## Action item
Beneath this line are the data; copy exactly the part of them that opens with the line containing "PsumBankConflict: PSUM bank" and closes with the line containing "Prior Instruction I-6547", and only that part.

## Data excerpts
__________________________________________________

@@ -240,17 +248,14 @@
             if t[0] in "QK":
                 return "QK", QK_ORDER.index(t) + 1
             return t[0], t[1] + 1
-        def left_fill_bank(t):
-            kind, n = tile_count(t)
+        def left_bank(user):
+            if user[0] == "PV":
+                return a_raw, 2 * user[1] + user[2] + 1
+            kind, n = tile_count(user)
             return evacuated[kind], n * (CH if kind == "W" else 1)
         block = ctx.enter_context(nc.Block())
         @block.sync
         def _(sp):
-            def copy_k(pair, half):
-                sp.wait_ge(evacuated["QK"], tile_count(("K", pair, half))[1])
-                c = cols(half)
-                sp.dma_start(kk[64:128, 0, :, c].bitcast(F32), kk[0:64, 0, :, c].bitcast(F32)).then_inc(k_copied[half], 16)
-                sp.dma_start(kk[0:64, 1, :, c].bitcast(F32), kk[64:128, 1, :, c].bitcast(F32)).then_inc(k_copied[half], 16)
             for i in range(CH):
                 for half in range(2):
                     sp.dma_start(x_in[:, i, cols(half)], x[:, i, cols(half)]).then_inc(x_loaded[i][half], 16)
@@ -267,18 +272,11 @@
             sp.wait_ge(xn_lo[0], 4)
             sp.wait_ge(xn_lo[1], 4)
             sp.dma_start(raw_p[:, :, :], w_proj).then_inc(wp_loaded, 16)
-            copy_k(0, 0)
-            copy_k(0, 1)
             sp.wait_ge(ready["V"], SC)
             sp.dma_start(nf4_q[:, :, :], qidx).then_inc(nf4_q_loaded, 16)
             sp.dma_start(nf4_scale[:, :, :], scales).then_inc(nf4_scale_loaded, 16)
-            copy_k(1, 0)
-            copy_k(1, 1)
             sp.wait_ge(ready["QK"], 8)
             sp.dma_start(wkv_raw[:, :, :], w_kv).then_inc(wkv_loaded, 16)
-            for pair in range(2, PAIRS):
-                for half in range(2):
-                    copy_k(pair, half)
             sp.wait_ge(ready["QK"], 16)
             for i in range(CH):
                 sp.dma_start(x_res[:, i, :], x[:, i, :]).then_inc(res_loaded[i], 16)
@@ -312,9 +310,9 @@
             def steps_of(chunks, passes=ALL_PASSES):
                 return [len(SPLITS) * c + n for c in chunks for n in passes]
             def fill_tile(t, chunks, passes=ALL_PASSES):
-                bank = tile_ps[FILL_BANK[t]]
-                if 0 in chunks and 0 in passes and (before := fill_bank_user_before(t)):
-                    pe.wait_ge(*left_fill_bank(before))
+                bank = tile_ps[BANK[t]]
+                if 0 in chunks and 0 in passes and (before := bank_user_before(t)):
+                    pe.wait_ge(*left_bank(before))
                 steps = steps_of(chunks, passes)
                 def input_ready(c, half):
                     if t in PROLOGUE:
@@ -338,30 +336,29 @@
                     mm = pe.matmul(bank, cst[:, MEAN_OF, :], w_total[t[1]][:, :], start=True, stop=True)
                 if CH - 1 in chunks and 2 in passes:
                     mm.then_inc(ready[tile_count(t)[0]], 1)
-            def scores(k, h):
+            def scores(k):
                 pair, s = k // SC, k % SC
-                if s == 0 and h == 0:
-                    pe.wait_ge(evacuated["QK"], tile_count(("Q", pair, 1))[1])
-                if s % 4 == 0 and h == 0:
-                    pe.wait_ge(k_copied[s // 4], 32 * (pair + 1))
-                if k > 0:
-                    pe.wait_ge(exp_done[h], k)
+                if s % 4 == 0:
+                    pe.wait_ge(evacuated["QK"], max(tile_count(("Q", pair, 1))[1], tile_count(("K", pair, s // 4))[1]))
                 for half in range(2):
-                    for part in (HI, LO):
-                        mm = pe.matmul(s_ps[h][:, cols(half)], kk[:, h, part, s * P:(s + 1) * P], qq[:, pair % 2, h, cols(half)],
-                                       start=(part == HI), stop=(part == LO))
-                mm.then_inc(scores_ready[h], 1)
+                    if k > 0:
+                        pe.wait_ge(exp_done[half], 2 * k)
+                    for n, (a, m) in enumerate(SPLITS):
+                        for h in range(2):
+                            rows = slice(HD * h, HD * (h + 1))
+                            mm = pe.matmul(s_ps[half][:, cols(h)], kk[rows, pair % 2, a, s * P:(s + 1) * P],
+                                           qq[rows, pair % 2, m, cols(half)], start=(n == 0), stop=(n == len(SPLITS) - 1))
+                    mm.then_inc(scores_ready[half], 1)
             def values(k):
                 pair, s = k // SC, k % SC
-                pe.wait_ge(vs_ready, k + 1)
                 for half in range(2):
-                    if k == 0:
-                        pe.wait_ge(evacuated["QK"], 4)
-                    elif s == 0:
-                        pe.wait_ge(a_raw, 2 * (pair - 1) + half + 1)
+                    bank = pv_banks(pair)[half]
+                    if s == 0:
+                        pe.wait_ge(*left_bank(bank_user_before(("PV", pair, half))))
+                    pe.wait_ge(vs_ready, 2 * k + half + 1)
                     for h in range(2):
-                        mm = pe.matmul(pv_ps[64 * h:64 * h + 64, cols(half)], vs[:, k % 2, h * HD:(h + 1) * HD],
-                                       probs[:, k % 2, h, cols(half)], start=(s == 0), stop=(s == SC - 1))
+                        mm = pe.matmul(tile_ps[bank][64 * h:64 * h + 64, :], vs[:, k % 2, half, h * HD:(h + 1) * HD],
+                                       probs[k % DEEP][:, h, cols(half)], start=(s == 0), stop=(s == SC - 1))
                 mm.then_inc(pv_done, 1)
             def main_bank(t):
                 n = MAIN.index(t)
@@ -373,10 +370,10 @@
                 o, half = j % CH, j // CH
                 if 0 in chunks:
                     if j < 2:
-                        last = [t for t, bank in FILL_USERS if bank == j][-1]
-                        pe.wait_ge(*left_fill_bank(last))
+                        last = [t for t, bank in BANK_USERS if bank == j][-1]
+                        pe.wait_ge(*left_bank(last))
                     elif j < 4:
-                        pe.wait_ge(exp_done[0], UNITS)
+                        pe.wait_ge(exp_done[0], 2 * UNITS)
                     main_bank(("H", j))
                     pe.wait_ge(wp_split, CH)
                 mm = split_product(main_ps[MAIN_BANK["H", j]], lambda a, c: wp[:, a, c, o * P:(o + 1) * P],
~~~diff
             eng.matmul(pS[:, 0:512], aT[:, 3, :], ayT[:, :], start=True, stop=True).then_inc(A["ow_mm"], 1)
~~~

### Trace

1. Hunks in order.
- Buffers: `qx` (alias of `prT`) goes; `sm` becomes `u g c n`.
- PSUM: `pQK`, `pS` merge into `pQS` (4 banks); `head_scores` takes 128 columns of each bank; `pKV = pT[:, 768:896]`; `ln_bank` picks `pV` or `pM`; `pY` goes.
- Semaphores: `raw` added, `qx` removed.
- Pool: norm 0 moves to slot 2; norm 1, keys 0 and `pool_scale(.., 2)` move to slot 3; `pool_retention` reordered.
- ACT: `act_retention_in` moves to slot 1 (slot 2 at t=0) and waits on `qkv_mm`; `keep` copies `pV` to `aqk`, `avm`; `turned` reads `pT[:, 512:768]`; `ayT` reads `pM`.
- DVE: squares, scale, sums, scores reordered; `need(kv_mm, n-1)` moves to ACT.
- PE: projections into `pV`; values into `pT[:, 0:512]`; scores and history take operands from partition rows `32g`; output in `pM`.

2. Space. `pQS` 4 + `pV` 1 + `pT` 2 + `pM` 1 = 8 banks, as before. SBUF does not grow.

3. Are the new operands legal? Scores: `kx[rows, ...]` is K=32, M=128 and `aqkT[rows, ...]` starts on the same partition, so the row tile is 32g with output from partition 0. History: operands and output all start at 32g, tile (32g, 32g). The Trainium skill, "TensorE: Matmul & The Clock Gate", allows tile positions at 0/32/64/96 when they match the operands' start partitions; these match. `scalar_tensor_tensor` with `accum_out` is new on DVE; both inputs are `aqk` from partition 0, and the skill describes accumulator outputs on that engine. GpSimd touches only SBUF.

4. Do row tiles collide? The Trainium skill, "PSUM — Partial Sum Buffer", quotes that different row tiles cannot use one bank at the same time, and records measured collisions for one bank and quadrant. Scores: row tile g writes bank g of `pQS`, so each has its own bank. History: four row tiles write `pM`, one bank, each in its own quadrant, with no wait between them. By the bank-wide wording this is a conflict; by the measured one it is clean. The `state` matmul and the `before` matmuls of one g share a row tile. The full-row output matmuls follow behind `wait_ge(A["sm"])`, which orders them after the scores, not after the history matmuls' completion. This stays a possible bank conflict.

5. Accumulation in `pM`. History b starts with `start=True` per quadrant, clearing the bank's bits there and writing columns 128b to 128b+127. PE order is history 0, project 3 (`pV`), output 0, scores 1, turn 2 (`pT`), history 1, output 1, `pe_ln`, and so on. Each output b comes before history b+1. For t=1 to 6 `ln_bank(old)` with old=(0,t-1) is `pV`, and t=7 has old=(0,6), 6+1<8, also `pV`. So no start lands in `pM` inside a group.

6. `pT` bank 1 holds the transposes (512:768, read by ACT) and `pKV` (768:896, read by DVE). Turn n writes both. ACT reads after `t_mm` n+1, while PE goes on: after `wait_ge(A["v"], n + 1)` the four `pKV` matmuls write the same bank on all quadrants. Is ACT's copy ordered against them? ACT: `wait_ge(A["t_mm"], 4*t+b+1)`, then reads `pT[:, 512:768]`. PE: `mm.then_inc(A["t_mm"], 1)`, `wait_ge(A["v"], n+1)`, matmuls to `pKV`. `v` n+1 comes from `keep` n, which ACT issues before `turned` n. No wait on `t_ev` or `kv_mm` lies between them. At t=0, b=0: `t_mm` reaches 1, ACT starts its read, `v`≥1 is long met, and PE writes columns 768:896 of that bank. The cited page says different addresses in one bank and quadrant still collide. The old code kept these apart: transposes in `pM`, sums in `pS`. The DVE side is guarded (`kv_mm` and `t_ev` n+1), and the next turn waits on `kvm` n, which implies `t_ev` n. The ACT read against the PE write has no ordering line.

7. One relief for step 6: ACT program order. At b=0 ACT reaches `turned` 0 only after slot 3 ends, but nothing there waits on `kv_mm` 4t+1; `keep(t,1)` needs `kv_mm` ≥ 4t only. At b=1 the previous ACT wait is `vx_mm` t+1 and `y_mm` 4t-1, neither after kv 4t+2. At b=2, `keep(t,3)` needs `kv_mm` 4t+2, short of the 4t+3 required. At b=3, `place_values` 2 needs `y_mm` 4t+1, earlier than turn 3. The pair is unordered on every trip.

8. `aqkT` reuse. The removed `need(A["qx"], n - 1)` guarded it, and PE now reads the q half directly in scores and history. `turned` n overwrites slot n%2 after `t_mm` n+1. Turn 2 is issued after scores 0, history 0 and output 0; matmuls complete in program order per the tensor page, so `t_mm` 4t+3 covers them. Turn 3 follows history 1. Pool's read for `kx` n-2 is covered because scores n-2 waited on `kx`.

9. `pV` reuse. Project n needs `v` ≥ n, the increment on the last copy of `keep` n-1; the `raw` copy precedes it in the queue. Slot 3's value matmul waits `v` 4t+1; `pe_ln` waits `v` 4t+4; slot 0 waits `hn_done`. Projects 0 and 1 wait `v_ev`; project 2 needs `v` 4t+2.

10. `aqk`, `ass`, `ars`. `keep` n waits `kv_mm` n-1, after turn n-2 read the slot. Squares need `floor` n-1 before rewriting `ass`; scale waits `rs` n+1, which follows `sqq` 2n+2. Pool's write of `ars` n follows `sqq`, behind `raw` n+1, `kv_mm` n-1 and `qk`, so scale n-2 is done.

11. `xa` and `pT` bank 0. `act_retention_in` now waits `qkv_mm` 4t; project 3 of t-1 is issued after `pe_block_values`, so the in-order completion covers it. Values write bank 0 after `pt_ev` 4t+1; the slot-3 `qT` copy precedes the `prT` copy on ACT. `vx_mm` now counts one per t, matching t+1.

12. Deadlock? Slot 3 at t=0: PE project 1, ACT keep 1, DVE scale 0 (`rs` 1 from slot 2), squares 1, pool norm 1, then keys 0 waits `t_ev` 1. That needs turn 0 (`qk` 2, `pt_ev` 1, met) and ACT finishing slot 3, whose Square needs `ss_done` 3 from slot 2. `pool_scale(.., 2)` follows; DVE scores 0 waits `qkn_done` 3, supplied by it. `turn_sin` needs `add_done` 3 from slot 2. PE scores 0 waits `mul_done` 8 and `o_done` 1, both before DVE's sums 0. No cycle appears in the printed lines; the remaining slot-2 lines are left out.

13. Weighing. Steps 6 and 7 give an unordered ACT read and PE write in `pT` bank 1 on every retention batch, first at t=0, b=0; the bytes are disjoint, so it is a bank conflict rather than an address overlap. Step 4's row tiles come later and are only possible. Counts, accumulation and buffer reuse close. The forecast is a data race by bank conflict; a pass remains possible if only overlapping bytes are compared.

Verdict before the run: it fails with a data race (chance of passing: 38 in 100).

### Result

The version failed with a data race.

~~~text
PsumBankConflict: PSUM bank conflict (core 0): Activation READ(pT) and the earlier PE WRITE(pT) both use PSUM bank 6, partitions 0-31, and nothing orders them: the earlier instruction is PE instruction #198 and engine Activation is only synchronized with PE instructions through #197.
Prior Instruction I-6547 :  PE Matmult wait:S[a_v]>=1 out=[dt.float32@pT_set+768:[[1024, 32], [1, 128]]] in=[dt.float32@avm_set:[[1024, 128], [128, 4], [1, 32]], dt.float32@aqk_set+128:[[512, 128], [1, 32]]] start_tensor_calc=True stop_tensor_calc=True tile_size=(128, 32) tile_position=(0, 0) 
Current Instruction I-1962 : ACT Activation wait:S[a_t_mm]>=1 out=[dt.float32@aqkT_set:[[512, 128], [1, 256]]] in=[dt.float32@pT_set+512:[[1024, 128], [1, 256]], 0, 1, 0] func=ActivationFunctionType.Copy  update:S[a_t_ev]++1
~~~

__________________________________________________

## Written response
PsumBankConflict: PSUM bank conflict (core 0): Activation READ(pT) and the earlier PE WRITE(pT) both use PSUM bank 6, partitions 0-31, and nothing orders them: the earlier instruction is PE instruction #198 and engine Activation is only synchronized with PE instructions through #197.
Prior Instruction I-6547 :  PE Matmult wait:S[a_v]>=1 out=[dt.float32@pT_set+768:[[1024, 32], [1, 128]]] in=[dt.float32@avm_set:[[1024, 128], [128, 4], [1, 32]], dt.float32@aqk_set+128:[[512, 128], [1, 32]]] start_tensor_calc=True stop_tensor_calc=True tile_size=(128, 32) tile_position=(0, 0) 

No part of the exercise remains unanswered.